Problem 4.20: Keeping the Moon at a distance
Something goes wrong at the farewell party for the settlers of the new Moon colony Sleeping Beauty 1 such that an extremely annoyed evil fairy switches off gravity for the Moon. Luckily there also is a good fairy at the party. She cannot undo the curse but offers to strip all protons from all water-molecules in a bucket of water that you give to her, and hide them on Moon. The Coulomb attraction between electrons on Earth and protons on Moon can then undo the damage.

1. How much water would you give to her?
2. What will happen to the Earth-Moon system when you are off by $20%$ by a factor of two, or even by an order of magnitude? Hint: The idea is that you discuss the motion for an initial condition where Earth and Moon are at their present position and move with their present velocity, while the gravitational force is changed by a the specified factor.

Problem 4.21: Mechanical similarity and dimensional analysis
We discuss here the relation between dimensional analysis, introduced in Section 1.2, and mechanical similarity, adopting the notations introduced in the beginning of section 4.8.

a) We consider a system with kinetic energy $T = \frac{1}{2} \, \sum_i m_i \, \dot{\mathbf q}_i^2$, and consider a potential that admits the following scaling \begin{align*} V' = \mu^\alpha \, \lambda^\beta \: V \end{align*} Show that the EOM are then invariant when one rescales time as \begin{align*} \tau = \mu^{(1-\alpha)/2} \, \lambda^{(2-\beta)/2} \end{align*}

b) Consider now two pendulums, $V=mgz$ with different masses and length of the pendulum arms. Which factors $\tau$, $\lambda$, and $\mu$ relate their trajectories? How will the periods of the pendulums thus be related to the ratio of the mass and the length of the arms? Which scaling do you expect based on a dimensional analysis?

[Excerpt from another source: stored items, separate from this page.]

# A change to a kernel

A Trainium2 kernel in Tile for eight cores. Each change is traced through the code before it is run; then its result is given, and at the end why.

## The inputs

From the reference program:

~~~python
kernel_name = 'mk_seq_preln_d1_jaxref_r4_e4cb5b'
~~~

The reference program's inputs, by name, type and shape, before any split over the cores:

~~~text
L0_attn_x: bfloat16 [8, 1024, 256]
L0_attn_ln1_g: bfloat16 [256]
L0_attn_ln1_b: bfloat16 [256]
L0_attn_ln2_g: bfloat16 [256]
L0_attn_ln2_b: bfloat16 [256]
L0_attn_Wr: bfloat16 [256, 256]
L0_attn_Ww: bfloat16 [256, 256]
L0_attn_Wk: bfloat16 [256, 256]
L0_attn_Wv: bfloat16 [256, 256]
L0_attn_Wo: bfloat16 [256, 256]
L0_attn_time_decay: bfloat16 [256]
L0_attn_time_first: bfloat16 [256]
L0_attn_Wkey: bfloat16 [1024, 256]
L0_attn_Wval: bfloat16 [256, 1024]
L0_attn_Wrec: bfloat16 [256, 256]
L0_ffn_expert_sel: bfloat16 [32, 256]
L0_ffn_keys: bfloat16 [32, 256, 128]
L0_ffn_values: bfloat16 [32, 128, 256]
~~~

c) What do you find for the according discussion of the periods of a mass subjected to a harmonic force, $V = k \, |\mathbf q|^2 / 2$?

d) Discuss the period of the trajectories in the Kepler problem, $V = mMG/|\mathbf q|$. In this case the dimensional analysis is tricky because the masses of the sun and of the planet appear in the problem. What does the similarity analysis reveal about the relevance of the mass of the planet for Kepler's third law?

Problem 4.22: Conic Sections
In the margin we show the shape of conic sections for different eccentricity $\epsilon$.

1. Show that all conic sections intersect the $\hat y$ axis at $\pm 1$.
2. Show that the conic sections intersect the $\hat x$ axis at $-1 / (\epsilon \pm 1)$. Where are these points located for different conic sections?
3. How does Equation 4.9.1 look like after introducing the dimensionless units adopted in Figure 4.15, Figure 4.16? Write down the solution of the EOM in dimensionless units.
4. Find an alternative choice of the length scale such that all trajectories intersect the $x$-axis at the potion $-1$, and prepare the corresponding plot of the trajectory shapes in the $(x,y)$-plane.